LOGGING = { 'version': 1, 'disable_existing_loggers': False, 'handlers': { 'honeybadger': { 'level': 'ERROR', 'class': 'honeybadger.contrib.logger.HoneybadgerHandler', 'api_key': '**YOUR API KEY**', }, }, 'loggers': { # root logger '': { 'level': 'WARNING', 'handlers': ['console', 'honeybadger'], }, }, }

Public Methods

honeybadger.set_context: Set global context data

This method allows you to send additional information to the Honeybadger API to assist in debugging. This method sets global context data and is additive - eg. every time you call it, it adds to the existing set unless you call reset_context, documented below.


from honeybadger import honeybadger honeybadger.set_context(my_data='my_value')

honeybadger.reset_context: Clear global context data

This method clears the global context dictionary.


from honeybadger import honeybadger honeybadger.reset_context()

honeybadger.context: Python context manager interface

What if you don’t want to set global context data? You can use Python context managers to set case-specific contextual information.


# from a Django view from honeybadger import honeybadger def my_view(request): with honeybadger.context(user_email=request.POST.get('user_email', None)): form = UserForm(request.POST) ...

honeybadger.configure: Specify additional configuration options

Allows you to configure honeybadger within your code.
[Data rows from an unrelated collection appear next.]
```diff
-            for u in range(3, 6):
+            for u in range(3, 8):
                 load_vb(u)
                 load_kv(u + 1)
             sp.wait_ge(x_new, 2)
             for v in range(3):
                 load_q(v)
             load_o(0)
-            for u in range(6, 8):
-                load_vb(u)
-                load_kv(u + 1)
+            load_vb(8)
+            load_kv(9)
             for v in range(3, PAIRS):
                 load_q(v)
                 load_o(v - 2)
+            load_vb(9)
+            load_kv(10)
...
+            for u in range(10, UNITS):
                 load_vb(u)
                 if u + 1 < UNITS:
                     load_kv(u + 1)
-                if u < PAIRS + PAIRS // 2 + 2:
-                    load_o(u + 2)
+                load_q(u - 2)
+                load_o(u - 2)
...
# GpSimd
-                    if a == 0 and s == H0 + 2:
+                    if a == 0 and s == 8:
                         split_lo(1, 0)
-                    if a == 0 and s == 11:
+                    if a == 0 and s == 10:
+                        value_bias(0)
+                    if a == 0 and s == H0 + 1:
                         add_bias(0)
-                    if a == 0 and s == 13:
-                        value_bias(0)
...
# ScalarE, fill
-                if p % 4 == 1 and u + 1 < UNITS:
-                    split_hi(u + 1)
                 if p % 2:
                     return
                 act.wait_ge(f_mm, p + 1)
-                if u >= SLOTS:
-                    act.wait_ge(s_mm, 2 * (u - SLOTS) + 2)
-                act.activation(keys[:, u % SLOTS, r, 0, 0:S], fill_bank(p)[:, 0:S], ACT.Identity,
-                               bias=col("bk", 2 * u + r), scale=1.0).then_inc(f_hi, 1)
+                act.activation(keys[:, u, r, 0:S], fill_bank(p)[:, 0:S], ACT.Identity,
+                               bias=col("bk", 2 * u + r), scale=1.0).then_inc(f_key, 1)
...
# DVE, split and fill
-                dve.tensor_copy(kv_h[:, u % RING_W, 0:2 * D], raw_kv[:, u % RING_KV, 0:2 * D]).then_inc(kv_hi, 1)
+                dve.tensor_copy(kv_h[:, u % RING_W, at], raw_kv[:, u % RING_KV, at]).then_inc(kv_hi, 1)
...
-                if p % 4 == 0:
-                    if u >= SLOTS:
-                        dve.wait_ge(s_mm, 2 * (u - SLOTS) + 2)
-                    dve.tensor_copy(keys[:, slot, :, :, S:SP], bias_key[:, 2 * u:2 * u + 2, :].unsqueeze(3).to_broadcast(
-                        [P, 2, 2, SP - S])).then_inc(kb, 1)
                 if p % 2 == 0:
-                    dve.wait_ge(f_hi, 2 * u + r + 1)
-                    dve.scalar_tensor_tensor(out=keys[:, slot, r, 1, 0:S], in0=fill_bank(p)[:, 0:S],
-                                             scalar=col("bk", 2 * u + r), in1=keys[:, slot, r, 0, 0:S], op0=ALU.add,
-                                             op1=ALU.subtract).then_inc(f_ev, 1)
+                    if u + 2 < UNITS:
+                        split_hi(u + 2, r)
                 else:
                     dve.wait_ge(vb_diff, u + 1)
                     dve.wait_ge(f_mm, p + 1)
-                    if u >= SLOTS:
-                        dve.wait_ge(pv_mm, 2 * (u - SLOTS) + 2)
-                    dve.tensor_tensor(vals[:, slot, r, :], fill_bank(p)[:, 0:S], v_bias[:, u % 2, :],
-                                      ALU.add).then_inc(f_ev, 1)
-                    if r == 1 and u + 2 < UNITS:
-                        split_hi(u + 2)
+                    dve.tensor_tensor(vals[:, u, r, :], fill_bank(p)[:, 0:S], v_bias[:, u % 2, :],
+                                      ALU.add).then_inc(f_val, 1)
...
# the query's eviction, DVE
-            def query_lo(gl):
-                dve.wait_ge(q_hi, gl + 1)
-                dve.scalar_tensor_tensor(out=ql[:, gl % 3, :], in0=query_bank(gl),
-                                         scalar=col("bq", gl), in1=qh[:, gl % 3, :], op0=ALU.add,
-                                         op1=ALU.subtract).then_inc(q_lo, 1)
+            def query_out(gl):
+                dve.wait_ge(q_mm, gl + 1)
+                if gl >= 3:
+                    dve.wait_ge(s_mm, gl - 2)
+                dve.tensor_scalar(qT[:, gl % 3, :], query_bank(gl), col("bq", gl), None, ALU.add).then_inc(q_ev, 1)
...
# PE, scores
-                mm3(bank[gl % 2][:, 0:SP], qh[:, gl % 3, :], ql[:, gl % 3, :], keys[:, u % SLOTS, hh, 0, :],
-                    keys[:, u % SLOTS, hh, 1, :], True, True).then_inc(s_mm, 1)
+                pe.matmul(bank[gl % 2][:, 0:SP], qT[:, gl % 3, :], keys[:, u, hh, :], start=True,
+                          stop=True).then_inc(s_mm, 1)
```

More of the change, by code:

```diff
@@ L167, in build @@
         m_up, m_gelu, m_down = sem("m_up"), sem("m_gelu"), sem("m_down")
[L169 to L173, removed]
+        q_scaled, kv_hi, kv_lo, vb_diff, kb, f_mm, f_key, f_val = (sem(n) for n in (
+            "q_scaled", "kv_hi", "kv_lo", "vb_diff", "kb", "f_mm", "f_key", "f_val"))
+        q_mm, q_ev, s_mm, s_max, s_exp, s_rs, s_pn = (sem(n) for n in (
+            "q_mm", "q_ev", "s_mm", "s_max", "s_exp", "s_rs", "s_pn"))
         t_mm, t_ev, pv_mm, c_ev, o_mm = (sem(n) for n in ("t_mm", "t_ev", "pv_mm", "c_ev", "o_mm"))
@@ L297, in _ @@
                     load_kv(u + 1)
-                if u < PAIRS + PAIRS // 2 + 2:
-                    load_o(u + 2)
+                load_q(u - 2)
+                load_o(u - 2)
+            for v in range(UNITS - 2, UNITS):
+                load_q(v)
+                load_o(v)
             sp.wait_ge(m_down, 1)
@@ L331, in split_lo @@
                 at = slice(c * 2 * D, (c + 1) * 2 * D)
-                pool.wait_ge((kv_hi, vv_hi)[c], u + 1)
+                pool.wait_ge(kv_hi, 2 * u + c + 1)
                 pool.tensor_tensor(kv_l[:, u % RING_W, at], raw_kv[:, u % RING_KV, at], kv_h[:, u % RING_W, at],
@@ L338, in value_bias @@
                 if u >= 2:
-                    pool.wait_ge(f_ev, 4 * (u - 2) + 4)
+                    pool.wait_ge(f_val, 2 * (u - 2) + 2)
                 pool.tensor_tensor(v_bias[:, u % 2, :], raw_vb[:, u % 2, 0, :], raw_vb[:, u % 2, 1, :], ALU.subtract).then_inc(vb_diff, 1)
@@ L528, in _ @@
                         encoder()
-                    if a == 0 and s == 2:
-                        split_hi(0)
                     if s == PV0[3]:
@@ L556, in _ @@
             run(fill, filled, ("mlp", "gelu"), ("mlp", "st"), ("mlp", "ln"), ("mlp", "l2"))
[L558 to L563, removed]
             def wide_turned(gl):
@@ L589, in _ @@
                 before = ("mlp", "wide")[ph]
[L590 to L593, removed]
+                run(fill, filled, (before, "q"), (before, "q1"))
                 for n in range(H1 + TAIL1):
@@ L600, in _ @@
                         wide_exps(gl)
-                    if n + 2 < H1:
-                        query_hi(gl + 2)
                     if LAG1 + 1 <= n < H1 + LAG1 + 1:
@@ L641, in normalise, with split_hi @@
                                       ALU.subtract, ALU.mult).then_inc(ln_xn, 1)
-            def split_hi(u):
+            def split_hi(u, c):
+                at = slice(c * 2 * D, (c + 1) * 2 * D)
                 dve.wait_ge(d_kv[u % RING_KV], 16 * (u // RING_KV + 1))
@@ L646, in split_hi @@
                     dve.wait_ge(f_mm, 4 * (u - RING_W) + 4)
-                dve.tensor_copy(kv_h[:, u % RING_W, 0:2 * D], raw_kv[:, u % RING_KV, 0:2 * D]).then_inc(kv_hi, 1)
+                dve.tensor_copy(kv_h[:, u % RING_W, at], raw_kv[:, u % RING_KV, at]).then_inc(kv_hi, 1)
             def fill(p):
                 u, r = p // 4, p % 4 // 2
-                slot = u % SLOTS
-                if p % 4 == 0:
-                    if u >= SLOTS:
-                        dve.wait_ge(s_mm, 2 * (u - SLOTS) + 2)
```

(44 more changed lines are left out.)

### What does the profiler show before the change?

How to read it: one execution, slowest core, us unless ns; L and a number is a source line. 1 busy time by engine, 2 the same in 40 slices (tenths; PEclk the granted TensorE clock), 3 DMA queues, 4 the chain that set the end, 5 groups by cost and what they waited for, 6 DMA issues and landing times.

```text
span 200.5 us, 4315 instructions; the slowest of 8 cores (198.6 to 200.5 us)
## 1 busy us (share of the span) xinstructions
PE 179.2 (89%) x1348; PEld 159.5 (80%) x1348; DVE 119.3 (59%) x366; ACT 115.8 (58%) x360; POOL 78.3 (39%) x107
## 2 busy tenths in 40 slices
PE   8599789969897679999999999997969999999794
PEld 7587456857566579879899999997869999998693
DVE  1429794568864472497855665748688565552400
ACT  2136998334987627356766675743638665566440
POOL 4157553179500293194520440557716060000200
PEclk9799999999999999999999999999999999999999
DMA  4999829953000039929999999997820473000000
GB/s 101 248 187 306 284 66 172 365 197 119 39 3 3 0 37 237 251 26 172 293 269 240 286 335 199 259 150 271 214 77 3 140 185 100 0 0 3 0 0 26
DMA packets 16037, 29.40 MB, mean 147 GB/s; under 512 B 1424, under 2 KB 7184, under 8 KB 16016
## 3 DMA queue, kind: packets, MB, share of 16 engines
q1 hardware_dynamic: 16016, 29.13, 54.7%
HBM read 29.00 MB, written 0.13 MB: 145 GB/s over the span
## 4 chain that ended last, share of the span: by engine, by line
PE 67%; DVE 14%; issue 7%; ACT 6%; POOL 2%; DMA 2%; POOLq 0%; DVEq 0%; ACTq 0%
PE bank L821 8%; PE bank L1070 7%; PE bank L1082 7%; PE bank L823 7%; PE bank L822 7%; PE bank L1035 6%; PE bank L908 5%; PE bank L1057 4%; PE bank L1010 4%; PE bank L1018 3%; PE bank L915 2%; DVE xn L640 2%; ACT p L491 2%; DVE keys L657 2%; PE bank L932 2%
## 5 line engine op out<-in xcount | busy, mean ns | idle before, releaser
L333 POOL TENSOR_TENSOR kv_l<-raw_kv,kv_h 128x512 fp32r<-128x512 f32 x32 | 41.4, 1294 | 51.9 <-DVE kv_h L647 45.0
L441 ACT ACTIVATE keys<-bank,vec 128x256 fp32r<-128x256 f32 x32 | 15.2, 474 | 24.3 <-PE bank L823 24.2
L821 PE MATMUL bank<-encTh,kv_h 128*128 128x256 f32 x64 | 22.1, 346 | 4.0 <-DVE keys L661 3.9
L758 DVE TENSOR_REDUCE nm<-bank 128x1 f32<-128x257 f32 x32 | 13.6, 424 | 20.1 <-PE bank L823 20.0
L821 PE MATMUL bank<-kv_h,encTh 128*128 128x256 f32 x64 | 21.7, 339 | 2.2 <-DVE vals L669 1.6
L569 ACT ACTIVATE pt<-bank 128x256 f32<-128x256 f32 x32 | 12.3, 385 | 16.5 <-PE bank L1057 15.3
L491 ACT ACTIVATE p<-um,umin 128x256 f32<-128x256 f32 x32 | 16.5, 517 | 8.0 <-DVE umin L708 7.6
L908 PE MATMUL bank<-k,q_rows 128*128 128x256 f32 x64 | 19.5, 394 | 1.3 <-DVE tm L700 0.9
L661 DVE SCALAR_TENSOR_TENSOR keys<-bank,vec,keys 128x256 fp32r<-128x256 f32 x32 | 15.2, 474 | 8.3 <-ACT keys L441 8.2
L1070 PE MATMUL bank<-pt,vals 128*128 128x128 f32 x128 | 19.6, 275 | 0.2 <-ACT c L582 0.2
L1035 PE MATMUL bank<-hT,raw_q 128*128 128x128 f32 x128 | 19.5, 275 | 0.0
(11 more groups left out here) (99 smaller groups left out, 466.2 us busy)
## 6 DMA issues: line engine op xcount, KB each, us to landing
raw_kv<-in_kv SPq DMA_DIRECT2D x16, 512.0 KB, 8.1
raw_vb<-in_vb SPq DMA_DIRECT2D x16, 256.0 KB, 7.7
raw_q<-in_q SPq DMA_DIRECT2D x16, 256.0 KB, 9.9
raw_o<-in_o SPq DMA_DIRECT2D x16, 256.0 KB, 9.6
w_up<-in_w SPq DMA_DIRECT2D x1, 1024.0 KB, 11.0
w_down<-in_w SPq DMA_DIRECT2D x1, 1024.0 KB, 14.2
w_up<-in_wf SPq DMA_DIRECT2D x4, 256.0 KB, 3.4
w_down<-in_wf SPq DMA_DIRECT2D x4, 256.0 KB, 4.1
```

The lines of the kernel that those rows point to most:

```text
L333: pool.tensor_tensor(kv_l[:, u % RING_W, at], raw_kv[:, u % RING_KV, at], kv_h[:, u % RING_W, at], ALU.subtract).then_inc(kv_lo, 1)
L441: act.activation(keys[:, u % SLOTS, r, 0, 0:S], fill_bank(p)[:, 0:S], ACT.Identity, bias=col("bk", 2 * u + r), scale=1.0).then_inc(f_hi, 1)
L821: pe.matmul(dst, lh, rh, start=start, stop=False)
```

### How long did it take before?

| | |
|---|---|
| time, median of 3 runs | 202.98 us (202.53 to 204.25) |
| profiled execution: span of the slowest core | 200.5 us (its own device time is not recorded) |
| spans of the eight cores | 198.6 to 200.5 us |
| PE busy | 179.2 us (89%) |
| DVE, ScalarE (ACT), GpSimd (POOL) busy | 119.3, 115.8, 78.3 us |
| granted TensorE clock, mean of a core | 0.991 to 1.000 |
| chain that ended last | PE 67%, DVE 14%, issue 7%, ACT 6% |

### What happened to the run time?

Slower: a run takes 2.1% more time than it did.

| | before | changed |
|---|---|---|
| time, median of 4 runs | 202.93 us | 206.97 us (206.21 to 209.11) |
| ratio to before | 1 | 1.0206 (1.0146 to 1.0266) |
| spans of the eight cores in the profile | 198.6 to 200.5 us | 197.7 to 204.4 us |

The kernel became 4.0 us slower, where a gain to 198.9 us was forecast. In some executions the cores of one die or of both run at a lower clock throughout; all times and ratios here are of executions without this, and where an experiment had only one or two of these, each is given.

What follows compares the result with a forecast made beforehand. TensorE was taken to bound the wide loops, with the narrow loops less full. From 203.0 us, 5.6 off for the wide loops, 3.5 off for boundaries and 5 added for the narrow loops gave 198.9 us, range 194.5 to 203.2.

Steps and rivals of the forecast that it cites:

Accepts any of the above-listed configuration options as keyword arguments.


honeybadger.configure(api_key='myapikey', project_root='/home/dave/crywolf-django')

honeybadger.notify: Send an error notice to Honeybadger

In cases where you’d like to manually send error notices to Honeybadger, this is what you’re looking for. You can either pass it an exception as the first argument, or an error_class/error_message pair of keyword arguments. You can also pass it a custom context dictionary which will get merged with the global context.


# with an exception mydict = dict(a=1) try: print mydict['b'] except KeyError, exc: honeybadger.notify(exc, context={'foo': 'bar'}) # with custom arguments honeybadger.notify(error_class='ValueError', error_message='Something bad happened!')

Supported Versions

Tested with Python 3.x against Django latest and LTS releases as well as Flask 1.0 and 1.1.